The Present and memories

23.11.08

Family and tyrannic sister -1, meek little me -0. So the plans were thwarted. What to do what to do. I am thinking 咬牙切齿 will be my middle name in the weeks (the last I count there are 9) leading up to the much-awaited trip back to islandsunny.

BTW, I have a very funny photo of an innocent little tyke that will (*fingers and toes crossed) help tide me through this trying period. Thanks budd of the decade, you rock.

ps: Said photo shall not be displayed to protect the identity of little tyke in question.

I need some loving

20.11.08

Here I am stealing a breather from the suffocating cauldron aka the school. Life's not been too good recently what with the lack of quality sleep and thoughts that are pushing me towards the other end of the spectrum. I miss home like you can never ever imagine. And no it is not temporary. As I was telling a few long lost friends, the furore brought about by a post on fb was like a blow of fresh air into my fast decaying life.

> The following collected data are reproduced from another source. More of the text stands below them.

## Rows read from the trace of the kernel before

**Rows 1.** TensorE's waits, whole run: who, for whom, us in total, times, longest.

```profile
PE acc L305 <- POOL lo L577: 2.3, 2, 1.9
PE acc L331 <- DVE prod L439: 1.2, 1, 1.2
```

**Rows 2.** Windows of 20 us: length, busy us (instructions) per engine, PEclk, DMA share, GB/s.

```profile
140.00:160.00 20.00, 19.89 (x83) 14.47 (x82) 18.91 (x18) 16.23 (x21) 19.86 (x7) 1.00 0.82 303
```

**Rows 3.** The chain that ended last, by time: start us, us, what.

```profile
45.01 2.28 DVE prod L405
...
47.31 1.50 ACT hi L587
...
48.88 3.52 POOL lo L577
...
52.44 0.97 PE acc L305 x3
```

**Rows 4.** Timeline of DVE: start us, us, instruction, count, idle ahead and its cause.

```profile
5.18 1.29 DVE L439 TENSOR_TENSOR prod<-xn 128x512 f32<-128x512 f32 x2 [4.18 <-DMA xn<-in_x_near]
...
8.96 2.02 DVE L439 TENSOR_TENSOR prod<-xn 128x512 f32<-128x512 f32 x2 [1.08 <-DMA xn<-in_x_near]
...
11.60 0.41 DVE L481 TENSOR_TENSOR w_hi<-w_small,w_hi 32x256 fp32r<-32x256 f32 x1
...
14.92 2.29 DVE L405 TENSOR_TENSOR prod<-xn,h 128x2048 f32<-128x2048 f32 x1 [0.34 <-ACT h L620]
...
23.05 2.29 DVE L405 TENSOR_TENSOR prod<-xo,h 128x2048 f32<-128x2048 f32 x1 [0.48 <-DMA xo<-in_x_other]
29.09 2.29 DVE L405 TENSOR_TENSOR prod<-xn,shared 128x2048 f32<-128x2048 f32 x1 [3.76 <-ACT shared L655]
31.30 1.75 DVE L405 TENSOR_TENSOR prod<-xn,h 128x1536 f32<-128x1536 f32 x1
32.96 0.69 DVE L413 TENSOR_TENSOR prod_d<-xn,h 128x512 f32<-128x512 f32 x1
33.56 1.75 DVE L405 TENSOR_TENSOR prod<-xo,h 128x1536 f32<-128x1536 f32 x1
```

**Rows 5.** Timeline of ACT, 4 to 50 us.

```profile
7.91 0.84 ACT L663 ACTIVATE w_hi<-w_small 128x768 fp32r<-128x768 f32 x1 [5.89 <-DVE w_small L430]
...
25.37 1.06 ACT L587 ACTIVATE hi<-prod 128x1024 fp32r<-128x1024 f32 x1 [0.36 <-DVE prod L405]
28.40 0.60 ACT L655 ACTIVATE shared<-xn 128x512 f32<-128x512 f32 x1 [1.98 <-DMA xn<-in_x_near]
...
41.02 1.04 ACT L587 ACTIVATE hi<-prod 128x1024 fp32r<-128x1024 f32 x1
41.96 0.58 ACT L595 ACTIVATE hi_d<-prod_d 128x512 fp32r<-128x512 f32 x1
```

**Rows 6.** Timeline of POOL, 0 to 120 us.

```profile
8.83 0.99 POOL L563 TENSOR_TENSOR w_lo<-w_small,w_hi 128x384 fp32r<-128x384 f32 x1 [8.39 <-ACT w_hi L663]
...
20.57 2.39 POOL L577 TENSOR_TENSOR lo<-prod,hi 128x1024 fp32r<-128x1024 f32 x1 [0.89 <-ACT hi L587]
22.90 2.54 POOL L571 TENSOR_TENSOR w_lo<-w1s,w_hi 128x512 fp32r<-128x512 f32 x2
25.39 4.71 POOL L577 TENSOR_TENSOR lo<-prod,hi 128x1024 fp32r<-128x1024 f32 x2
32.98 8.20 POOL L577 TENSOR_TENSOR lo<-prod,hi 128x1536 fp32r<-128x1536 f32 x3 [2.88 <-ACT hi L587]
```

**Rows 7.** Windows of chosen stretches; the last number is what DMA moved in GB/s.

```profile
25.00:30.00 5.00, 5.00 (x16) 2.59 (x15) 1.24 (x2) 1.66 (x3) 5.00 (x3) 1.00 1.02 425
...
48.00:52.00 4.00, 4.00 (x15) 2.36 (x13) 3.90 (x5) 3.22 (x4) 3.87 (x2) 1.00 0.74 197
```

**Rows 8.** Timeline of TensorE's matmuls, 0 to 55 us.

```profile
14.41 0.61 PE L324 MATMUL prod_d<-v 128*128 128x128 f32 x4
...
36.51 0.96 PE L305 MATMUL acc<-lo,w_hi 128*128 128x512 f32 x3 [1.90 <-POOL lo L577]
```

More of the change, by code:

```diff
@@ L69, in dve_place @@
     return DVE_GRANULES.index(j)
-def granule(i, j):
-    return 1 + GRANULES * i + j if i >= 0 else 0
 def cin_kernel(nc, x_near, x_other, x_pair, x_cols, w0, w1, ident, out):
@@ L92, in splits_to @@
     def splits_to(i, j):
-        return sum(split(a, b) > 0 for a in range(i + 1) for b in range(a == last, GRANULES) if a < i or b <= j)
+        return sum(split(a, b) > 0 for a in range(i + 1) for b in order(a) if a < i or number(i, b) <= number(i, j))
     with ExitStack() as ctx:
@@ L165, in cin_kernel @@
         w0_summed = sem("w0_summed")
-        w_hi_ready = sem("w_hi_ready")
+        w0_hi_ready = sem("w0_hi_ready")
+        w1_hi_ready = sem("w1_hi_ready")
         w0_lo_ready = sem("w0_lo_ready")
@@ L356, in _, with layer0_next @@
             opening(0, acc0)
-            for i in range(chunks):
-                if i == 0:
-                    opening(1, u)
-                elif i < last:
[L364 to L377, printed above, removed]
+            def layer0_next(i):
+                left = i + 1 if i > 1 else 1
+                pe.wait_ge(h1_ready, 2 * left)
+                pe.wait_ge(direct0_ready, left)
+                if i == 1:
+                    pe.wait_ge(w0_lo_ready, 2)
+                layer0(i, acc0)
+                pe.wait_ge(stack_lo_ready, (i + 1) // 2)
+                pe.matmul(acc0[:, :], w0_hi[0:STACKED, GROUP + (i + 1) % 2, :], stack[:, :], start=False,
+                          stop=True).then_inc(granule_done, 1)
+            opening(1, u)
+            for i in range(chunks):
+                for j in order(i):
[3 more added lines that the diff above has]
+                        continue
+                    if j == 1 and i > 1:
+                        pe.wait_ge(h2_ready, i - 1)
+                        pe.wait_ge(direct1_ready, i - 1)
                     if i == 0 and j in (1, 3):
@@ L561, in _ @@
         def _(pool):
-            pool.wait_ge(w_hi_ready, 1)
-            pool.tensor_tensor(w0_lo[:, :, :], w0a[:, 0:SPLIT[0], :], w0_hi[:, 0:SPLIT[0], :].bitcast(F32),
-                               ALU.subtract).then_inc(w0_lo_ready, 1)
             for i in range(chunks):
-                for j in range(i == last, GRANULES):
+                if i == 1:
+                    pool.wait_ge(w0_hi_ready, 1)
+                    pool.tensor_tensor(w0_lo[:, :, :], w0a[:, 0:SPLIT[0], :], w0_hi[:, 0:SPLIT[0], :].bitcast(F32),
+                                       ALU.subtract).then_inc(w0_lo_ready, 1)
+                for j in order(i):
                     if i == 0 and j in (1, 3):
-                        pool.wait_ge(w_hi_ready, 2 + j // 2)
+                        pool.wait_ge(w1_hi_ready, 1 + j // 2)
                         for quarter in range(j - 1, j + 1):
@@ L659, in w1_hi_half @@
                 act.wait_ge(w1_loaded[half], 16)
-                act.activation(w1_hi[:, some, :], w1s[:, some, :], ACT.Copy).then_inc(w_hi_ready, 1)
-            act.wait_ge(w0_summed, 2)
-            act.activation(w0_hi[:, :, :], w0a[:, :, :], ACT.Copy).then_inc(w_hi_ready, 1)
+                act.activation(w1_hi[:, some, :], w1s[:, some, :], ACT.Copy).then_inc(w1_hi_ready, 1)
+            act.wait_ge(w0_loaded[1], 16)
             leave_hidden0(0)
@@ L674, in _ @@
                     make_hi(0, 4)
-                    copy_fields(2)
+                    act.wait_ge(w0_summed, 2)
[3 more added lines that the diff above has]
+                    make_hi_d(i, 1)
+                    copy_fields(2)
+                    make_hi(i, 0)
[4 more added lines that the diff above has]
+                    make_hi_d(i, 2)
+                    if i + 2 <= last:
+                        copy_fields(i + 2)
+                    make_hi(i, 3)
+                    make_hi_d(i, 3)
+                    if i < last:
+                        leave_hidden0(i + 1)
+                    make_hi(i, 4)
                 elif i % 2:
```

I really enjoyed that night although we were like miles apart but everyone feeling the same way about our elementary sch life, that was FANTASTIC. I really missed those times. Really prove the old wives' tales right. Dun hurry to grow up. Growing up sucks (Although I do think growing tall would be kinda cool. I am stunted fyi, hence the comment).

The mind is an amazing entity and I cannot emphasize this point more. "We are halfway there already,", "Surely we can bring something useful back with us after all these," just floats in via the left ear and exits via the right. Not much effect there all these reassurance from various parties. I dunno but I am pretty sure of what I wanna do already. I just need to convince the parents and all other detractors (re: Youli) that I foresee will not hesitate to hamtum me when I finally figure out how to say my peace.

Going for a stretch now. Out!

:(

15.11.08


i miss these missies. PF!!!

It has been a while

Judging by how sporadic my posts are becoming, it is evident that I am either 1) too busy living it up here in the rustic (minus the charm factor) village of 方庄 or 2) cannot be bothered. The scale tips more towards the latter obviously but then again the only time I was mildly religious in my blogging habits was back in the days when I was a bummer and had lots of free time on hands. Now I would kill to be able to bum. Bumming my dear, I miss you so much. Ok, even of crap that I bet will make me cringe when I revisit this site 10 years later.

To Paofu and Bbb: I think I am not as strong as you guys thought me to be. Am still feeling vvvv trapped.

Oh MY

3.10.08

I really need to find a way to kick this annoying little habit of mine. The typical scenario is that B calls around 10~11pm and I will go lie on the bed while talking on the phone. I then proceed to drift into semi-consciousness and before u can count to ten I am fast asleep. Oh my. And then around 12 plus B calls again and I am awaken either by the ring-tone that has sounded for maybe the third time OR by my own guilt. Then I try to compensate for that by trying to squeeze in a nugget of info here and there and before u know it I feel sleepy again. Tell me that this is normal.
On a crappy-unrelated note ------------------------------->
Isn't this is kinda cool??




i am hoping its PMS

1.10.08

but i really really wanna go home.

I'll be there for you

So no one told you life was going to be this way.
Your job's a joke, you're broke, you're love life's DOA.
It's like you're always stuck in second gear,
Well, it hasn't been your day, your week, your month, or even your year.

But, I'll be there for you, when the rain starts to pour.
I'll be there for you, like I've been there before.
I'll be there for you, cause you're there for me too.

You're still in bed at ten, the work began at eight.
You've burned your breakfast, so far, things are going great.
Your mother warned you there'd be days like these,
But she didn't tell you when the world has brought you down to your knees.

That, I'll be there for you, when the rain starts to pour.
I'll be there for you, like I've been there before.
I'll be there for you, cause you're there for me too.

No one could ever know me, no one could ever see me.
Seems like you're the only one who knows what it's like to be me.
Someone to face the day with, make it through all the rest with,
Someone I'll always laugh with, even at my worst, I'm best with you.

It's like you're always stuck in second gear,
Well, it hasn't been your day, your week, your month, or even your year.

But, I'll be there for you, when the rain starts to pour.
I'll be there for you, like I've been there before.
I'll be there for you, cause you're there for me too.

--
What has been keeping me sane from then till now, and you bet it will continue to.